ASCA Study of the Large-Scale Fluctuation in the Cosmic X-Ray Background

Akihiro Kushino

We studied the energy spectrum and the large-scale fluctuation of the X-ray background with the ASCA GIS instrument based on the ASCA Medium Sensitivity Survey and the Large Sky Survey observations. A total of 91 fields with Galactic latitude |b| > 10 ° were selected with a sky coverage of 50 deg2 and 4.2 Ms of exposure. For each field, non X-ray events were carefully subtracted and sources brighter than ~ 2 × 10-13 erg cm-2 s-1 (2 - 10 keV) were eliminated. Spectral fits with a single power-law model for the individual 0.7-10 keV spectra showed a significant excess below ~ 2 keV, which could be expressed by an additional thermal model with kT ≅ 0.4 keV or a steep power-law model with a photon index of Γsoft ≅ 6. The 0.5 - 2 keV intensities of the soft thermal component varied significantly from field to field by 1 σ = 52.1+4.2-4.6 %, and showed a maximum toward the Galactic center. As for the hard power-law component, an average photon index of 91 fields was obtained to be Γ hard = 1.412 ± 0.007 ± 0.025 and the average 2-10 keV intensity was calculated as FhardX = (6.38 ± 0.04 ± 0.64) × 10-8 egr cm-2 s-1 sr-1 (1σ statistical and systematic errors). The 2-10 keV intensities show a 1 σ deviation of 6.49+0.56+0.61 %, while deviation due to the reproducibility of the particle background is 3.2%. The observed deviation can be explained by the Poisson noise of the source count in the f.o.v. (~0.5 deg2), even assuming a single log N-log S relation on the whole sky. Based on the observed fluctuation and the absolute intensity, an acceptable region of the log N - log S relation was derived, showing a consistent feature with the recent Chandra and XMM-Newton results.
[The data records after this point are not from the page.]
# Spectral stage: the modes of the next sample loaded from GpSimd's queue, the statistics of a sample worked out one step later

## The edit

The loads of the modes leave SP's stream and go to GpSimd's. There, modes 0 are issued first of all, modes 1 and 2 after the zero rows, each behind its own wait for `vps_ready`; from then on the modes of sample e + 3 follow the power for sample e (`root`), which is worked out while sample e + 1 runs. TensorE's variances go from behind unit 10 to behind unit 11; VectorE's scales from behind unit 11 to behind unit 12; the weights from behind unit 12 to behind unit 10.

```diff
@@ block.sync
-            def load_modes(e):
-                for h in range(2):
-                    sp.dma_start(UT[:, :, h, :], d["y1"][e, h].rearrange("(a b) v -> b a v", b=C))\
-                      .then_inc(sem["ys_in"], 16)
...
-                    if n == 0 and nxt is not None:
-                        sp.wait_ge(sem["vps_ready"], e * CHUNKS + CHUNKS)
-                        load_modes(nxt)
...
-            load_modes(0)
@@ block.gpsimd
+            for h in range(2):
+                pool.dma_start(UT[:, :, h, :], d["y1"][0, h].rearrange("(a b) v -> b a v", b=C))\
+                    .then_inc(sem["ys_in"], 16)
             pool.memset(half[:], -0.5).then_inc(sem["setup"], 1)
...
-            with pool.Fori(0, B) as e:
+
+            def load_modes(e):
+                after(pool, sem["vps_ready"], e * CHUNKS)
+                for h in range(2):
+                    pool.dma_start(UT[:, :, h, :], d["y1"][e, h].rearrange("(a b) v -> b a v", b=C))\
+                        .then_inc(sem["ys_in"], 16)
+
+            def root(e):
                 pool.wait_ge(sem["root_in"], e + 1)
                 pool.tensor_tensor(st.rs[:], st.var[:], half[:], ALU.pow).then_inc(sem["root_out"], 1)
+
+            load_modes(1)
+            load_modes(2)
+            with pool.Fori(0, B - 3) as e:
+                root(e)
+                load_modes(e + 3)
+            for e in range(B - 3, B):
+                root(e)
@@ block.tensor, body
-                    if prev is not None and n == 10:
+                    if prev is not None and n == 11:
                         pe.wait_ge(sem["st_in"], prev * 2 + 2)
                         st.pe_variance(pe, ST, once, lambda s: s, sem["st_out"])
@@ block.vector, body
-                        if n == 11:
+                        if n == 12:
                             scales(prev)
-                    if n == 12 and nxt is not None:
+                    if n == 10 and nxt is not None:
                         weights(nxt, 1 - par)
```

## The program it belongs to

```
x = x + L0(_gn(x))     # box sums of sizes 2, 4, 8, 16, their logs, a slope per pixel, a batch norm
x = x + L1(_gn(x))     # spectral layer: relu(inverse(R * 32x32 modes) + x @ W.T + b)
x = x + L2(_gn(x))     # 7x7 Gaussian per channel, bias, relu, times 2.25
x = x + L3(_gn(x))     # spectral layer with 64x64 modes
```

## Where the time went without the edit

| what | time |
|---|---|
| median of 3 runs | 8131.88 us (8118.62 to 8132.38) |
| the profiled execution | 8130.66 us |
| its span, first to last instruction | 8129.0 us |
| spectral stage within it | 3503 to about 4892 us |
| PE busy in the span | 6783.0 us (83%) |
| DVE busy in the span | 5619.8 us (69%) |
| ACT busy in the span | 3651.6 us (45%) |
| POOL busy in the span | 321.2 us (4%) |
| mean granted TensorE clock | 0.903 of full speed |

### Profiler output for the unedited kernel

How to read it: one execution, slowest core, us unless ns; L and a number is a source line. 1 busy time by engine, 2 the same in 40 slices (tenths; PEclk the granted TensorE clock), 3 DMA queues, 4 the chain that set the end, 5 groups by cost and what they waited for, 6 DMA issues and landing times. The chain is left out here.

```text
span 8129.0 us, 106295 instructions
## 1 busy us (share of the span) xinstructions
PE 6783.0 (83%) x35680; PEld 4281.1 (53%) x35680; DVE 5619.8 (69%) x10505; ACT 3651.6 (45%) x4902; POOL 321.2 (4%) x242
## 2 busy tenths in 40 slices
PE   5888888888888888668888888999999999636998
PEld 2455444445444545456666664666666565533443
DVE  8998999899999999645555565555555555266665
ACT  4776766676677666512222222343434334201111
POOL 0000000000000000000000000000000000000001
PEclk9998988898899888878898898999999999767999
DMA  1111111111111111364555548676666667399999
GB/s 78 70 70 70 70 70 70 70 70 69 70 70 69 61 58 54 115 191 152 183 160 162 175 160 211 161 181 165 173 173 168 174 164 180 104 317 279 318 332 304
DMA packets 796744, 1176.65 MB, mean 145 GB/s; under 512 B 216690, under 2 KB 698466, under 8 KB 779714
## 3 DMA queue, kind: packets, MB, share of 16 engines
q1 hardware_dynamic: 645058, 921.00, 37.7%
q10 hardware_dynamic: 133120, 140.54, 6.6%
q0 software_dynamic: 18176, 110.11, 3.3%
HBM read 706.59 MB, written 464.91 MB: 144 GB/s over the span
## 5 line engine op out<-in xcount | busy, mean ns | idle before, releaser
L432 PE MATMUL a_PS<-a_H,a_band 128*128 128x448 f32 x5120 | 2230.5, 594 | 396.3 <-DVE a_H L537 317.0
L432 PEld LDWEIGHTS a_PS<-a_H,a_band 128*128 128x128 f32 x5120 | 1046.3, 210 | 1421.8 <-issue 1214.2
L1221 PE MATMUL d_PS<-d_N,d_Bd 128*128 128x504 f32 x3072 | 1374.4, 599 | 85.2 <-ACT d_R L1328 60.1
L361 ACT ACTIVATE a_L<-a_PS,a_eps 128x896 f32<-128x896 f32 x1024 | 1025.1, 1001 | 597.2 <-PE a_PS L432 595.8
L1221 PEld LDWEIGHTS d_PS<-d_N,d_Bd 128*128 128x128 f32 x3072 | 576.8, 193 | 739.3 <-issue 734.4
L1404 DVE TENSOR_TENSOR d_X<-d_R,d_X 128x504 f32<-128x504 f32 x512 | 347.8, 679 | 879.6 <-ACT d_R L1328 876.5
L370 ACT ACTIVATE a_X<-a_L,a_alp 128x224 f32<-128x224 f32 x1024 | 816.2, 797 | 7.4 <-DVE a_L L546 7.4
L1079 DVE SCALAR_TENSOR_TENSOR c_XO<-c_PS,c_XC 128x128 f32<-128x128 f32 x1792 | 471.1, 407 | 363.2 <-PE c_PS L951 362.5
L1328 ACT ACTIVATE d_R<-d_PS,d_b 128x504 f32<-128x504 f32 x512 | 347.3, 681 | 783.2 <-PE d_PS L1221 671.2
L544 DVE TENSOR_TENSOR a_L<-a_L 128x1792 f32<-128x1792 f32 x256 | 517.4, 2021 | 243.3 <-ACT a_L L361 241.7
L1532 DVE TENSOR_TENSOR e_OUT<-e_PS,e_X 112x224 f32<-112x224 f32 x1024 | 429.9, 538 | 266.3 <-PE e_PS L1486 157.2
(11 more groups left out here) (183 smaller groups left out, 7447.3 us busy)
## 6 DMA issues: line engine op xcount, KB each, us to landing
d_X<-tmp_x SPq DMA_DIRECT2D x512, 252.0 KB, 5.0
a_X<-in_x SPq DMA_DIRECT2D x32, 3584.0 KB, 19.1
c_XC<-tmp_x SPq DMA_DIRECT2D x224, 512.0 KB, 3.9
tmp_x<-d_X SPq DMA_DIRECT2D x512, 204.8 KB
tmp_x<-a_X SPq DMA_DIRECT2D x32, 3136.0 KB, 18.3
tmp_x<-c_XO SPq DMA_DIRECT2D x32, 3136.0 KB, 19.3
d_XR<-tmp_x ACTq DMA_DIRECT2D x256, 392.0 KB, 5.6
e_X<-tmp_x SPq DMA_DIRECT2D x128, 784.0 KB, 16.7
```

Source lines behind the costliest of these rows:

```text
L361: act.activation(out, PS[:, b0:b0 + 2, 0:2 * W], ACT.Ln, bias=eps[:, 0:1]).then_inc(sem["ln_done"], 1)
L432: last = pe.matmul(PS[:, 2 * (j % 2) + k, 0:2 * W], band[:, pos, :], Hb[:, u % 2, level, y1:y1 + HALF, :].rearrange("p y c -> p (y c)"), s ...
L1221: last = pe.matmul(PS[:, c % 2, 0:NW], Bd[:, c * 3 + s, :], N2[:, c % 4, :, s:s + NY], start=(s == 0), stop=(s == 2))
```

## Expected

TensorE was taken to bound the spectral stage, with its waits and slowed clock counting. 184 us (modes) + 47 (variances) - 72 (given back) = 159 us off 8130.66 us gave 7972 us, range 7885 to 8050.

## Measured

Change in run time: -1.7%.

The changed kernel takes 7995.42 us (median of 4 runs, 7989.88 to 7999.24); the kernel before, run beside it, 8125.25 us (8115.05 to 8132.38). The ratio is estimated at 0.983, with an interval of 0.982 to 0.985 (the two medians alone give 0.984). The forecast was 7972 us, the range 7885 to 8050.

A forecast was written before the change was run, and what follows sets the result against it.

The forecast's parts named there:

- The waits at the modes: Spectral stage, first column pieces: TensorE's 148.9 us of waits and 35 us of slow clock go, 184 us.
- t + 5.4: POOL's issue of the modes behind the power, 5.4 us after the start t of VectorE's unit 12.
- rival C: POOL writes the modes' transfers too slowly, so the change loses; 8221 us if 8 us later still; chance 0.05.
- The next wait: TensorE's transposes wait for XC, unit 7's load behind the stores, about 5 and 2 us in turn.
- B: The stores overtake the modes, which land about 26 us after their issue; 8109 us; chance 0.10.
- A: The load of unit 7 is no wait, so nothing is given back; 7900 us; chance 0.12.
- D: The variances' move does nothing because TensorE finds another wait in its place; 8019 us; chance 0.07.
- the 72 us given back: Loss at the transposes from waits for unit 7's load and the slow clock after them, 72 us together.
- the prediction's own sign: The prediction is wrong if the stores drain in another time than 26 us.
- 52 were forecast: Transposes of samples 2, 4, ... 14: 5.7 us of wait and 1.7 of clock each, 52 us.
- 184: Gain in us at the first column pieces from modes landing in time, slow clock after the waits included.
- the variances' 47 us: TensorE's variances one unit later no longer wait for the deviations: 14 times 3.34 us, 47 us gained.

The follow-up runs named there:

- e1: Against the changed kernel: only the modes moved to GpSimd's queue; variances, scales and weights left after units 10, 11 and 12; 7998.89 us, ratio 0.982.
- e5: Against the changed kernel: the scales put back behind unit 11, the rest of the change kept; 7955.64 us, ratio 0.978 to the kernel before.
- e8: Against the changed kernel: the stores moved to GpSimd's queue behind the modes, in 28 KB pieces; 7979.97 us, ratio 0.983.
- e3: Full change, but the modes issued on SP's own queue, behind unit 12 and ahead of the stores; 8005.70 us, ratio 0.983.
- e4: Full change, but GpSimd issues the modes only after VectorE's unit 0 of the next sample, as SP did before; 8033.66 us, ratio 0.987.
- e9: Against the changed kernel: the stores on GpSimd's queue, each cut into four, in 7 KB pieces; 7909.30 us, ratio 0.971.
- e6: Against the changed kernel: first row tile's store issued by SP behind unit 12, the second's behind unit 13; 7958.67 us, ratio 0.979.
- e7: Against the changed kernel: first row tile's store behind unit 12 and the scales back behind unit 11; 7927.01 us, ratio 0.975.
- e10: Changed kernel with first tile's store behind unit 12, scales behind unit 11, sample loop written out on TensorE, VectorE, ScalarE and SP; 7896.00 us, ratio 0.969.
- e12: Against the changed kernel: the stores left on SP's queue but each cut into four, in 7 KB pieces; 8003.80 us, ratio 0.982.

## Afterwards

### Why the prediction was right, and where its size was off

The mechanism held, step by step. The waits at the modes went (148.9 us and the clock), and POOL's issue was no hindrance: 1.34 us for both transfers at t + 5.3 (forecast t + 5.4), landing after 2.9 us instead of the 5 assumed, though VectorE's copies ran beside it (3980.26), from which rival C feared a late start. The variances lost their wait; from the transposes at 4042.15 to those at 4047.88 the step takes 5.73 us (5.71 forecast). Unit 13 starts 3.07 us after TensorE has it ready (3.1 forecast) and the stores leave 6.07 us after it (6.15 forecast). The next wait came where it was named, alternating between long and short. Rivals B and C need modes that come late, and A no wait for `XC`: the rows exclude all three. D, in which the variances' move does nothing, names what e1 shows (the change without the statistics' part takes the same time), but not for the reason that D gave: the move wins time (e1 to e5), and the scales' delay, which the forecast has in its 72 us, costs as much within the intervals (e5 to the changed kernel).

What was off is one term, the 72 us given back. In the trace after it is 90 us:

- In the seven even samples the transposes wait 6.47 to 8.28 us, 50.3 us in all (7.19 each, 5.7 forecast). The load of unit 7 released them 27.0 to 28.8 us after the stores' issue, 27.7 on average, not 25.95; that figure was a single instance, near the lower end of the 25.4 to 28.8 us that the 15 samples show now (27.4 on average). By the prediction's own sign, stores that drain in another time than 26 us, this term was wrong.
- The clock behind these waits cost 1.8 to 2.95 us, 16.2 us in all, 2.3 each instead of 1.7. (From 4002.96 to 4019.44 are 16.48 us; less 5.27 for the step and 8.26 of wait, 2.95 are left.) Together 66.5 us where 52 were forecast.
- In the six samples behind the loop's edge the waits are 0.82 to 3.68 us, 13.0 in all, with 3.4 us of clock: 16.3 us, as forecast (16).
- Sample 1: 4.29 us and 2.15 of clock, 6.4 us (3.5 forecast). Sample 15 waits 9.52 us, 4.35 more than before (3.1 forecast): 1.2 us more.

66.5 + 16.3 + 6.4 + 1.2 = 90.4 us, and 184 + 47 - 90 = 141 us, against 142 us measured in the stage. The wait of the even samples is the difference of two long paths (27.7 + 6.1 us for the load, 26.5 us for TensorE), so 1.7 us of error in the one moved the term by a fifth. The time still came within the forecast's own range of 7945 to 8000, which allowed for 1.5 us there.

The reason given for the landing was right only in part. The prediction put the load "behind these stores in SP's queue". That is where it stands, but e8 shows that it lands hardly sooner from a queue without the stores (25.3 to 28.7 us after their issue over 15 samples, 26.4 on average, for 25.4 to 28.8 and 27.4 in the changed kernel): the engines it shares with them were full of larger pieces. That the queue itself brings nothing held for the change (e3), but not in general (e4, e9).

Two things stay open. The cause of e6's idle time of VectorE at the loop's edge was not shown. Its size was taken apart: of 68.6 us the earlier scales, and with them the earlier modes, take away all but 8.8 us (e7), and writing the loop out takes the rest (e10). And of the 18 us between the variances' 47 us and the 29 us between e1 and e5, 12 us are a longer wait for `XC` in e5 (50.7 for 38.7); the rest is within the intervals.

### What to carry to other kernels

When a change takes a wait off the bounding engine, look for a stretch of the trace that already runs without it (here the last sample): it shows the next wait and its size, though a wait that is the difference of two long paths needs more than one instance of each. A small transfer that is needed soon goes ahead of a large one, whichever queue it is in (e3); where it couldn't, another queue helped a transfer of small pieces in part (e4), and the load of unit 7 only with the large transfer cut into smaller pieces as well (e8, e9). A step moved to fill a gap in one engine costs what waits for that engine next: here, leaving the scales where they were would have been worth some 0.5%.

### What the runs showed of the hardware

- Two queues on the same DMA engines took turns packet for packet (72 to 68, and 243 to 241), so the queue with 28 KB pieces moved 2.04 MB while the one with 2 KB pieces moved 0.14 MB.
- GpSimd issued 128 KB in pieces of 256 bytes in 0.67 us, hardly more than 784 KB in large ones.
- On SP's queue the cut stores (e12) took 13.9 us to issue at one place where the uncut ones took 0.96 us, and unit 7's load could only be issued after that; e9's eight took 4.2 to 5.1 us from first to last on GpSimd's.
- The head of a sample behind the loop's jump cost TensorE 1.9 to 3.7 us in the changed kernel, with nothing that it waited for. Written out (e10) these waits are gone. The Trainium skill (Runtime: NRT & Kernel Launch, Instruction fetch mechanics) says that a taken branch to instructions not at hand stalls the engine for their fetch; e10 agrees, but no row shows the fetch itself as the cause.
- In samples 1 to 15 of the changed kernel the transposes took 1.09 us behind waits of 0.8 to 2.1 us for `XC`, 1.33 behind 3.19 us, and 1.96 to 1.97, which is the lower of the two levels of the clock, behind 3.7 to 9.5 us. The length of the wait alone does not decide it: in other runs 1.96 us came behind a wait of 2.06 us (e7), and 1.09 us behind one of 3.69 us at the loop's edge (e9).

Fluctuation of the spectral index, on the other hand, implied a large amount of hard sources and a large variation in the intrinsic source spectra (ΓS ≅ 1.1 ± 1.0). According to the recent Chandra results reported by Rosati et al. (2002), the X-ray background in 2-10 keV has been resolved into discrete sources by 73-96% at a flux limit of S >~ 4.5 × 10-16 egr cm-2 s-1.